Check every line below for the string "second". Copy the ones that have it.

☆ ☆ ☆ ☆ ☆ ☆ ☆

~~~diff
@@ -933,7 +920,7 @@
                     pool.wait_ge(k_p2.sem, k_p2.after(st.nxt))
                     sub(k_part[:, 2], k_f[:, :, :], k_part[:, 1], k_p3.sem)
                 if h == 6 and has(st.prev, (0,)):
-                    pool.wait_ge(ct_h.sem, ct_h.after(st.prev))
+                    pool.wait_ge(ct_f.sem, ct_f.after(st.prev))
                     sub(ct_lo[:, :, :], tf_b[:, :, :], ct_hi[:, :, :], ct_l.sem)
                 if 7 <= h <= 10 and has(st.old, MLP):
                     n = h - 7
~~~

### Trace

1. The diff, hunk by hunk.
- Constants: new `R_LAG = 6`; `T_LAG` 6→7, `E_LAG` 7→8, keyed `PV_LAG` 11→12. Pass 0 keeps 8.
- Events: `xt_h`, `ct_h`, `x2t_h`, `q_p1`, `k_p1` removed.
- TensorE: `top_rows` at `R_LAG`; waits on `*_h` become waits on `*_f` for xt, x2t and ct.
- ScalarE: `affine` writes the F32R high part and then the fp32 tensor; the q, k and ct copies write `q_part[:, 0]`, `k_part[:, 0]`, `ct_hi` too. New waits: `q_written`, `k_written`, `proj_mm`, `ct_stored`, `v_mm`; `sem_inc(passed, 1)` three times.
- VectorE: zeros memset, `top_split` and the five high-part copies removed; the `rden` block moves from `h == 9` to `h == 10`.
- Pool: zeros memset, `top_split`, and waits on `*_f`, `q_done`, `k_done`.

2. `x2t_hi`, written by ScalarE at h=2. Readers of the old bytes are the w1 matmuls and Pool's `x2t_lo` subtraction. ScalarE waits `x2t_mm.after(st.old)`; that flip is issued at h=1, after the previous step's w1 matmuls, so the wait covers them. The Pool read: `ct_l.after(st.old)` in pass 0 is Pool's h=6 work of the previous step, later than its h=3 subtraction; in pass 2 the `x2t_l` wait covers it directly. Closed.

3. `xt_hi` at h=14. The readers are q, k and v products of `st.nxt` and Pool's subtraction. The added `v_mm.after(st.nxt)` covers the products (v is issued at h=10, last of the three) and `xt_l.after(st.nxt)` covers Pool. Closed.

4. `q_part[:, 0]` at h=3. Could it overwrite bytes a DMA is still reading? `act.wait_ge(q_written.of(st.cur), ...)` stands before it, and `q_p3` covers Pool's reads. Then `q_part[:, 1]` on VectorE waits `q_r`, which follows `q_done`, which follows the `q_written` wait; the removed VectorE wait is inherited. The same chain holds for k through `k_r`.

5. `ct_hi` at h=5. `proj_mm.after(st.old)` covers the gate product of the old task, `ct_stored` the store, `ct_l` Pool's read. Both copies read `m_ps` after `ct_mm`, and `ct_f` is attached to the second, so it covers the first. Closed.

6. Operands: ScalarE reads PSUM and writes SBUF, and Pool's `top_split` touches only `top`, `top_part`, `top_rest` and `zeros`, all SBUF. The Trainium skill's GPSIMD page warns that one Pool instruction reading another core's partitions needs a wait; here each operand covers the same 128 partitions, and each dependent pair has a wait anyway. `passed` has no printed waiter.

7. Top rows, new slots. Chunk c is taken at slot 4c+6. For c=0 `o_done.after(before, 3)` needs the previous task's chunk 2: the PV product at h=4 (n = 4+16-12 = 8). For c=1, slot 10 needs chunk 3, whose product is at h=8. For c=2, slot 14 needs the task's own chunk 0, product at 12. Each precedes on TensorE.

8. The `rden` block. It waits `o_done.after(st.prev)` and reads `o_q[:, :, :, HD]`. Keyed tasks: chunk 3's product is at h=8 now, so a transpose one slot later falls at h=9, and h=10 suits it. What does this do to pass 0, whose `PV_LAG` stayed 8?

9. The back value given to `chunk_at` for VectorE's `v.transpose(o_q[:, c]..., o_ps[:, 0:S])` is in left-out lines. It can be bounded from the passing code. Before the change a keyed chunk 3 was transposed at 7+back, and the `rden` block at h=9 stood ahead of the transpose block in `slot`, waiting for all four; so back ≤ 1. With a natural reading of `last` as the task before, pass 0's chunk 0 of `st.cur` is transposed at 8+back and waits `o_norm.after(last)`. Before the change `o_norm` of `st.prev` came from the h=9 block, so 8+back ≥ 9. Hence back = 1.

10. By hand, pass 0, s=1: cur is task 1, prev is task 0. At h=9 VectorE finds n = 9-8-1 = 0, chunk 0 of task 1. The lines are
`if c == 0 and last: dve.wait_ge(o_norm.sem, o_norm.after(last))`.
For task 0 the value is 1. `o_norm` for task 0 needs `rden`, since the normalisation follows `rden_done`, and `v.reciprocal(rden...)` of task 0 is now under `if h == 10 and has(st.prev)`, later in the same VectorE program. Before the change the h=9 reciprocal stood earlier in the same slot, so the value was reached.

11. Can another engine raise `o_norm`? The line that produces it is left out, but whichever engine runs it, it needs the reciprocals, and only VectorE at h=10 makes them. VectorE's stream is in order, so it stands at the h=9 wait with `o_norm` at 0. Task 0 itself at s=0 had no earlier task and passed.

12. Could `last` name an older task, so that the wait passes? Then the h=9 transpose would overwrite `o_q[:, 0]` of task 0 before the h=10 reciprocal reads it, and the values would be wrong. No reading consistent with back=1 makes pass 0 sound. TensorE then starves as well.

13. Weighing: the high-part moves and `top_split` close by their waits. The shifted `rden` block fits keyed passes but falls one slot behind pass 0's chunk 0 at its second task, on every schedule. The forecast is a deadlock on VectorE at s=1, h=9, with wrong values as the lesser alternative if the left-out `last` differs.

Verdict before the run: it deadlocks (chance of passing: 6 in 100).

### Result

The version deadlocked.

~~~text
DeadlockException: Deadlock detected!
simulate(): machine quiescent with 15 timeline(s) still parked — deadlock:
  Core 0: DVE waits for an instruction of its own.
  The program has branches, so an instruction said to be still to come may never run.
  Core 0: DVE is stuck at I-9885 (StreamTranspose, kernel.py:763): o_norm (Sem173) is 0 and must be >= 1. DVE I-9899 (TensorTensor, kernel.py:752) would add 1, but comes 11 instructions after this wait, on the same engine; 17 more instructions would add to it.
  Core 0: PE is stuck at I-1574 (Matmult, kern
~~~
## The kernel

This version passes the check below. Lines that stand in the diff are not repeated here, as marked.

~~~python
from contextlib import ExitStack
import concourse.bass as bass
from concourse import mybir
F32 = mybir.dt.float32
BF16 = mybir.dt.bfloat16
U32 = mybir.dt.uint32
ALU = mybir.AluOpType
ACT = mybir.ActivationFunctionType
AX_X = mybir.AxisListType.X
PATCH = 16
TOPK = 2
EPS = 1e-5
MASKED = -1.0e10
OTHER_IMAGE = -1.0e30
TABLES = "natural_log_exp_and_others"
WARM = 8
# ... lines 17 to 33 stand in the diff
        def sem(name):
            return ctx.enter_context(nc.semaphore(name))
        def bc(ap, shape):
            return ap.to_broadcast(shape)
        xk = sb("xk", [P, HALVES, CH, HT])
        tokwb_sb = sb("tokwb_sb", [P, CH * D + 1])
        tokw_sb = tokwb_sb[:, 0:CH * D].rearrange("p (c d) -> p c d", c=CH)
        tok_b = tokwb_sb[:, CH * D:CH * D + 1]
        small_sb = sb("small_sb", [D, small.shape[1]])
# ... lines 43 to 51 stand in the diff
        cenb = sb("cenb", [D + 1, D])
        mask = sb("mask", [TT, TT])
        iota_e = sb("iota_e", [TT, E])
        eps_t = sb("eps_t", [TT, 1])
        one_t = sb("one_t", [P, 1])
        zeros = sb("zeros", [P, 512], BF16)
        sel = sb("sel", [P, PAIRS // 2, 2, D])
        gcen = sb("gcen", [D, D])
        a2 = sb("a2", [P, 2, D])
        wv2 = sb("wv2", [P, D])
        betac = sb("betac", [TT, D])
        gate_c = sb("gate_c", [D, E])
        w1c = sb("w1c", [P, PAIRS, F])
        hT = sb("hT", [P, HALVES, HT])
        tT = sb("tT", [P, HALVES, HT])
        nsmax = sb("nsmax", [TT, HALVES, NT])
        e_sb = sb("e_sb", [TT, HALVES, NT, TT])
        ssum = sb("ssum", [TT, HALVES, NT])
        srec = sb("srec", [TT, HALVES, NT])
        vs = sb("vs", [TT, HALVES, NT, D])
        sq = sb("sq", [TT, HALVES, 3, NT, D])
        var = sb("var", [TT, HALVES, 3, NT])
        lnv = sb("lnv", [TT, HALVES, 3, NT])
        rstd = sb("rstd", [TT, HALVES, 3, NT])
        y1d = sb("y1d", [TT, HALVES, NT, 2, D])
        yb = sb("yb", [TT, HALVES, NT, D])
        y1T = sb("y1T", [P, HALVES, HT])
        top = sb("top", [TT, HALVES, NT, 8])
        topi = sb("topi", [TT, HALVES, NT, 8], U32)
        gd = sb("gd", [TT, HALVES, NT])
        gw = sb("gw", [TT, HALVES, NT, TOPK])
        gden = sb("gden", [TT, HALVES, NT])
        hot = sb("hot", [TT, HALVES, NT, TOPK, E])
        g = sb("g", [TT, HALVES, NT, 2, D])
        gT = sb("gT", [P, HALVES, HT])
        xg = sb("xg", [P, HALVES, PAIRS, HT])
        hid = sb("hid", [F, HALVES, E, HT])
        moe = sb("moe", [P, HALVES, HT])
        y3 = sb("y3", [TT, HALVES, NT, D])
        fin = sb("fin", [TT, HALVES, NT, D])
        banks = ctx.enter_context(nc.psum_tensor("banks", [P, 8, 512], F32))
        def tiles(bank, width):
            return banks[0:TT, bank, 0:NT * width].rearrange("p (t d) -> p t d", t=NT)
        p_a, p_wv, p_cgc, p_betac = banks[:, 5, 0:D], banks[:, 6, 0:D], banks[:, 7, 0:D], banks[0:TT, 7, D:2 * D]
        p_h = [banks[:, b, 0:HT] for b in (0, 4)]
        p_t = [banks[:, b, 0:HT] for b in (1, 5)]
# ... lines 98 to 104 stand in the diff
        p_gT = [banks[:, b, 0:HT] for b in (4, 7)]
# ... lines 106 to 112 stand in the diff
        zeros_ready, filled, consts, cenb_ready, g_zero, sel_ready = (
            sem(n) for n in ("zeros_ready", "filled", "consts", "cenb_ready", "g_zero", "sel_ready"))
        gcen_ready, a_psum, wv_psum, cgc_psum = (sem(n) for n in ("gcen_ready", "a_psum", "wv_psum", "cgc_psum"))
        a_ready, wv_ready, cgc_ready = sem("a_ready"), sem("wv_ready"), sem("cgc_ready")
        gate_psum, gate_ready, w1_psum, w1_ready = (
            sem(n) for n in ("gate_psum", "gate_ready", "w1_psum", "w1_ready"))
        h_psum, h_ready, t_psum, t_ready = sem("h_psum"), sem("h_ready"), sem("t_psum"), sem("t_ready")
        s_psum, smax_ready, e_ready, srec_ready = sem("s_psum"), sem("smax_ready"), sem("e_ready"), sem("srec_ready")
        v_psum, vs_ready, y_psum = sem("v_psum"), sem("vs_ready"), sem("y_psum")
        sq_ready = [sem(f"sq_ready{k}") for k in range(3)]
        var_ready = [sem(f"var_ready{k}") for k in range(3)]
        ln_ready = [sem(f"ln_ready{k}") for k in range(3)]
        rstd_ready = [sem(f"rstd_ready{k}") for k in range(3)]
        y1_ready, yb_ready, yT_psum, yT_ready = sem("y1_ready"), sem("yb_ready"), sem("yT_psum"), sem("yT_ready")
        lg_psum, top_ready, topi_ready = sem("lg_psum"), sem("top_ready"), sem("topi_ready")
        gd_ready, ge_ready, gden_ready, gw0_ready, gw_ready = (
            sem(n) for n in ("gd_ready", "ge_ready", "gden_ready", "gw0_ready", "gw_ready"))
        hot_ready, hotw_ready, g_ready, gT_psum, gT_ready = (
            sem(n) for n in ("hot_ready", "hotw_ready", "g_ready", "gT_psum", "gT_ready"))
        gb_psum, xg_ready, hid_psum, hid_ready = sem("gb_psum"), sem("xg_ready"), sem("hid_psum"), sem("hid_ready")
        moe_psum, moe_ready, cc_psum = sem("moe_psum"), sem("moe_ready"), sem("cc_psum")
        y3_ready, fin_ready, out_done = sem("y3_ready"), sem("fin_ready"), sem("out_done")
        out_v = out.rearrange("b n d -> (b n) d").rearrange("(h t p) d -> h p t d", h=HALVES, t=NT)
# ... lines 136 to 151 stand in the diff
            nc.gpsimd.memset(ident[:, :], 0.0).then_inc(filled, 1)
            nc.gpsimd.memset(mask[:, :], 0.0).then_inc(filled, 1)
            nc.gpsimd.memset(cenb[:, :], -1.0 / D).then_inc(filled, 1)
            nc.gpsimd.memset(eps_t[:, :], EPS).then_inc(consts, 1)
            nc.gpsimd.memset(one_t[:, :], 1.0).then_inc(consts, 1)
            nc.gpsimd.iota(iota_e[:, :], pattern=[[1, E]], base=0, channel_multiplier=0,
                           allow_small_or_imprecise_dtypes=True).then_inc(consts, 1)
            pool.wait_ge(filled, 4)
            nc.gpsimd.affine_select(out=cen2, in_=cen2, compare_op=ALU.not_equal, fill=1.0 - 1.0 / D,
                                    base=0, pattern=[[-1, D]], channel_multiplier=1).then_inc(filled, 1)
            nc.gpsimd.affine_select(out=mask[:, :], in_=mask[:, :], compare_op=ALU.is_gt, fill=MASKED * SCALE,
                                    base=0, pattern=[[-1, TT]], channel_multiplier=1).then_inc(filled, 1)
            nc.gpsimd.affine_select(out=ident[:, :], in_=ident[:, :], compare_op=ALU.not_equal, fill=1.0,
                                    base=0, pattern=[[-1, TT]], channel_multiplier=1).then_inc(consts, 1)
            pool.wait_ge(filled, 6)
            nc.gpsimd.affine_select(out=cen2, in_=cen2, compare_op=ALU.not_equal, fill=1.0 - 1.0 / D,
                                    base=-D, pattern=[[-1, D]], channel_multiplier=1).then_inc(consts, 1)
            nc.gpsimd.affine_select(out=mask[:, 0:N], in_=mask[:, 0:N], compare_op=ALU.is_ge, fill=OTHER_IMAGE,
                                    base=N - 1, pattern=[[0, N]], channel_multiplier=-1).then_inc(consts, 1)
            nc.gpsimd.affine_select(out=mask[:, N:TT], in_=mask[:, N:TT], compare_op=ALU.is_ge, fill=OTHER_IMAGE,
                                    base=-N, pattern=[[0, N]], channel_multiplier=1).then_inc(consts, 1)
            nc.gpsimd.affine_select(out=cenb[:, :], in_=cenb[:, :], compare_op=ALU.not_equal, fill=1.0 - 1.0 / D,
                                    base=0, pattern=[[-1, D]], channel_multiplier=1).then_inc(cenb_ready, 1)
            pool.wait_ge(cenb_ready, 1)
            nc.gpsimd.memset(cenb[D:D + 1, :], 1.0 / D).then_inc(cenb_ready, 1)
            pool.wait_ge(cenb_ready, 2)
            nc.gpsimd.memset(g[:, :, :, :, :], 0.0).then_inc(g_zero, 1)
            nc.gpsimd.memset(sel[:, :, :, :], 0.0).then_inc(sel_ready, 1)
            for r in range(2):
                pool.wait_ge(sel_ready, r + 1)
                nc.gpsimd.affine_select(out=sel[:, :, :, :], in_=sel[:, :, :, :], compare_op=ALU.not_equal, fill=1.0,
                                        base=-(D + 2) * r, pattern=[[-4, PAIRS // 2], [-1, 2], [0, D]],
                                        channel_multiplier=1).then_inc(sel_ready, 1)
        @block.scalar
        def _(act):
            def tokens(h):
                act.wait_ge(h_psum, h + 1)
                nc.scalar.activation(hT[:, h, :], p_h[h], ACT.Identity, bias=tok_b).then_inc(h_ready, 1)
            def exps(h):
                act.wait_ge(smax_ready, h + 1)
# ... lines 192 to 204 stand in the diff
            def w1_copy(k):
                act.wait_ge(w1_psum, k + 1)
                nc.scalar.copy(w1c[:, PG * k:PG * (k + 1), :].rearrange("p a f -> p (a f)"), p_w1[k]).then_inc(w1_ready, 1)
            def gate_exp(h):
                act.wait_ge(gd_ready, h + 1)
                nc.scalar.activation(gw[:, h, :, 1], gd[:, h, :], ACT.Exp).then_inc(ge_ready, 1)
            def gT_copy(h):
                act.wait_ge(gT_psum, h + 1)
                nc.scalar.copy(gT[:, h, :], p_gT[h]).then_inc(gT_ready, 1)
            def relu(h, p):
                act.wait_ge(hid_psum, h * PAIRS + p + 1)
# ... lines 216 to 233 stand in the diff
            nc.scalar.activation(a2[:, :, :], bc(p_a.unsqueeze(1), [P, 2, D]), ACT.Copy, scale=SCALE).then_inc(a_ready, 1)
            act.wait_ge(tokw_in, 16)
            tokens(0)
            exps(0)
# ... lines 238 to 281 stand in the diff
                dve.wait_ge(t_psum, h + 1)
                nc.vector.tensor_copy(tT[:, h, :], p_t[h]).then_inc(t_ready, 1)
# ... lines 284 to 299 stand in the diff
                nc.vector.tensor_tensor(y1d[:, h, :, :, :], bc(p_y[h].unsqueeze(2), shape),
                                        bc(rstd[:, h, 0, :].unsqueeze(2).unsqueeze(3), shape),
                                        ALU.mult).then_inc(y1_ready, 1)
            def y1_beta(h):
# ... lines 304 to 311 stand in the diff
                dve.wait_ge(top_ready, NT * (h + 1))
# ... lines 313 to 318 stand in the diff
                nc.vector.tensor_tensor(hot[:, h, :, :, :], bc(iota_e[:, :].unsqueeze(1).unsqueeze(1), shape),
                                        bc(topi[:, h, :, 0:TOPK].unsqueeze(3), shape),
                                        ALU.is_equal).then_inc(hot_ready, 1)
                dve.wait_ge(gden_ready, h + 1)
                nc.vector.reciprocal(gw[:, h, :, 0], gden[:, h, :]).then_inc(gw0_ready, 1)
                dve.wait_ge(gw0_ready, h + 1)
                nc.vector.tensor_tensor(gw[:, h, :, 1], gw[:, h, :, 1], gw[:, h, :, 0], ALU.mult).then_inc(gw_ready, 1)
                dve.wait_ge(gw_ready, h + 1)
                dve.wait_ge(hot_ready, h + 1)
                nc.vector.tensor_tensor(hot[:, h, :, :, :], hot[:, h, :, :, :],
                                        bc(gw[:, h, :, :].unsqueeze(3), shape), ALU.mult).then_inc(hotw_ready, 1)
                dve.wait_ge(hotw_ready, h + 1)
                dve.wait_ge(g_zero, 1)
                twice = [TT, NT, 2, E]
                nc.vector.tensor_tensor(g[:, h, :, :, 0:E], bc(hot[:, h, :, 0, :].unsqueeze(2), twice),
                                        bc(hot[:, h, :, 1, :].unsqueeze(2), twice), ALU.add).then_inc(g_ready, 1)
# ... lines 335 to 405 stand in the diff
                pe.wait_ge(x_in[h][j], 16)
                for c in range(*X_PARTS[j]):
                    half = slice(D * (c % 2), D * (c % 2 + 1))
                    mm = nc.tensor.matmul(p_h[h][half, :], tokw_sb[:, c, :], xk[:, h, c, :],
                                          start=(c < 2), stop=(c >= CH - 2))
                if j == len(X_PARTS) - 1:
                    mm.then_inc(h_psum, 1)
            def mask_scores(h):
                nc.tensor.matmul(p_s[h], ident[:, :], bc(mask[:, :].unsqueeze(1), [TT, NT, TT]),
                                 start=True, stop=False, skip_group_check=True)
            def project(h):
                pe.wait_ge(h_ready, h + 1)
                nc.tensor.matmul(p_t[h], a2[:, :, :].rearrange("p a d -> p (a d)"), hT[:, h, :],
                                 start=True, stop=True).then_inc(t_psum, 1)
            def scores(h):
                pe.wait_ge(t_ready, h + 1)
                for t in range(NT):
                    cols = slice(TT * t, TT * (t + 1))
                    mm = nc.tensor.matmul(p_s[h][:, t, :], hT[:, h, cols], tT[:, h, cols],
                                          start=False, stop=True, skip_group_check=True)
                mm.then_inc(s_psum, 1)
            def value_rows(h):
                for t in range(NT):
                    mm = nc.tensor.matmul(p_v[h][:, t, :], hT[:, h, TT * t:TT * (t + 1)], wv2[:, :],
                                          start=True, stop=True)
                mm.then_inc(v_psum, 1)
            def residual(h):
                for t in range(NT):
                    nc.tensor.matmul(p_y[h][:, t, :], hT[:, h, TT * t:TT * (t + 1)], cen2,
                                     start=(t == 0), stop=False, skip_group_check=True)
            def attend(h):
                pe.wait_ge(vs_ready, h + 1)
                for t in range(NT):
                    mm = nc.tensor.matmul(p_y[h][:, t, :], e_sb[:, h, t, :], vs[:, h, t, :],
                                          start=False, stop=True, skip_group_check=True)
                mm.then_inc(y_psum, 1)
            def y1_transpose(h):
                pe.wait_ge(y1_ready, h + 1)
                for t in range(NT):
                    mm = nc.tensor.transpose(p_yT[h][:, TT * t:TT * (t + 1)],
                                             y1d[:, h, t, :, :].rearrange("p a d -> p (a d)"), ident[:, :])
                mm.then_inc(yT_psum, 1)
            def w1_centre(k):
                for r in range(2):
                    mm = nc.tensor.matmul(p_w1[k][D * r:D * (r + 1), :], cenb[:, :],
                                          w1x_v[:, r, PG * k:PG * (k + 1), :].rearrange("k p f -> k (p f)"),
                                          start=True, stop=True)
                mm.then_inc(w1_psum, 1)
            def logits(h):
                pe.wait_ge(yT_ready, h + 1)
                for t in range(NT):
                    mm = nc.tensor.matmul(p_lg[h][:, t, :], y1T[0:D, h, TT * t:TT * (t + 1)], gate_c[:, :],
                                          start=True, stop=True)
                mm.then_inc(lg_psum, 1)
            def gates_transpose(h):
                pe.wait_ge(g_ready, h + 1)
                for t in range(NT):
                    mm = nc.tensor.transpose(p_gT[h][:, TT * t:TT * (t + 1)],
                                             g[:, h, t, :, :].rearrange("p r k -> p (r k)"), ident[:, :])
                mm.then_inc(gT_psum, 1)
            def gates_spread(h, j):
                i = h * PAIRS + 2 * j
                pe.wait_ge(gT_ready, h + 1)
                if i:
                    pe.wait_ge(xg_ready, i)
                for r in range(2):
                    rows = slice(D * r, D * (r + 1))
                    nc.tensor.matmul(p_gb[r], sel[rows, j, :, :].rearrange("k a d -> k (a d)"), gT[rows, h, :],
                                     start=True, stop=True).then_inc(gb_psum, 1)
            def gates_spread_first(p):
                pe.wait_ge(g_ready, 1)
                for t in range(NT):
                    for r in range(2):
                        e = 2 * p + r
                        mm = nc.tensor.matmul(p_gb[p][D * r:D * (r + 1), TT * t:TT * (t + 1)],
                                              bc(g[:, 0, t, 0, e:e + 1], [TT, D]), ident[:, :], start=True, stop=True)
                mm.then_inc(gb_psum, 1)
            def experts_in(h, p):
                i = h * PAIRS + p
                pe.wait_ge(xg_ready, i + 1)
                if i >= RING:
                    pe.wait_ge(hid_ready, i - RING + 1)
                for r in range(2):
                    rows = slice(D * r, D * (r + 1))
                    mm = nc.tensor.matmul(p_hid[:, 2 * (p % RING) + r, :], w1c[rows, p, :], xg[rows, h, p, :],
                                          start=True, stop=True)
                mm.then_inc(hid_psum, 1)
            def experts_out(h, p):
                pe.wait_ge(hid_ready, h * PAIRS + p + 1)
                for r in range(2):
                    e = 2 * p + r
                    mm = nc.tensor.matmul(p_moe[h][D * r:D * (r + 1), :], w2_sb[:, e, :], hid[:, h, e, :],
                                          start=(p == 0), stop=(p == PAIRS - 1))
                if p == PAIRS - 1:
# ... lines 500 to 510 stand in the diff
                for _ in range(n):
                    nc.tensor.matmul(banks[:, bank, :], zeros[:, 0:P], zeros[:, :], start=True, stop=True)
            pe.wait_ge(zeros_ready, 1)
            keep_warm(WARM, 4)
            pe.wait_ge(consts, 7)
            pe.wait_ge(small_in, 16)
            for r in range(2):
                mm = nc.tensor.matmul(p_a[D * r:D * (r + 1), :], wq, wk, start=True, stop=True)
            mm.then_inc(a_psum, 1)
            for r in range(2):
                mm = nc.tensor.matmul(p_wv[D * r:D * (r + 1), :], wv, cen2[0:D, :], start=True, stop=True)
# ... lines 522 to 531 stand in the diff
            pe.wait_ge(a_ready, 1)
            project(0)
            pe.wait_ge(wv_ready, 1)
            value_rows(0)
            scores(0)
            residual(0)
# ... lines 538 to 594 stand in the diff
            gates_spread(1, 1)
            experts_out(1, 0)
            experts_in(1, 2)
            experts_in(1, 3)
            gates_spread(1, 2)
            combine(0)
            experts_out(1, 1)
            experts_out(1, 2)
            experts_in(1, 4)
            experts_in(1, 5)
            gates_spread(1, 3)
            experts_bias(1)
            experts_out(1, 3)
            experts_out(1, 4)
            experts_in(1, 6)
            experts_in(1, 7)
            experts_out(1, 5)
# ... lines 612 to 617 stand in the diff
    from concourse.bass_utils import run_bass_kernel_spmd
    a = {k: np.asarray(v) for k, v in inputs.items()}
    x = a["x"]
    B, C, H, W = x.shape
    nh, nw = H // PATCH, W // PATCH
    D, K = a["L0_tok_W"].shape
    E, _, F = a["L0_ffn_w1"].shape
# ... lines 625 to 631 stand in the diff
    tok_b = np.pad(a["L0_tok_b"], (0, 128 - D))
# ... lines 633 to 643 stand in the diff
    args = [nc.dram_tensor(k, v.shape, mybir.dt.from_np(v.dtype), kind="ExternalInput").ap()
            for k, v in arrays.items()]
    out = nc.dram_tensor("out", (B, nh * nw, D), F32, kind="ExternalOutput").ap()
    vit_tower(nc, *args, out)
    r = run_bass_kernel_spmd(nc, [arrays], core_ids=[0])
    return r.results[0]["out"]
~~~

☆ ☆ ☆ ☆ ☆ ☆ ☆

RESULT:
5. `ct_hi` at h=5. `proj_mm.after(st.old)` covers the gate product of the old task, `ct_stored` the store, `ct_l` Pool's read. Both copies read `m_ps` after `ct_mm`, and `ct_f` is attached to the second, so it covers the first. Closed.
13. Weighing: the high-part moves and `top_split` close by their waits. The shifted `rden` block fits keyed passes but falls one slot behind pass 0's chunk 0 at its second task, on every schedule. The forecast is a deadlock on VectorE at s=1, h=9, with wrong values as the lesser alternative if the left-out `last` differs.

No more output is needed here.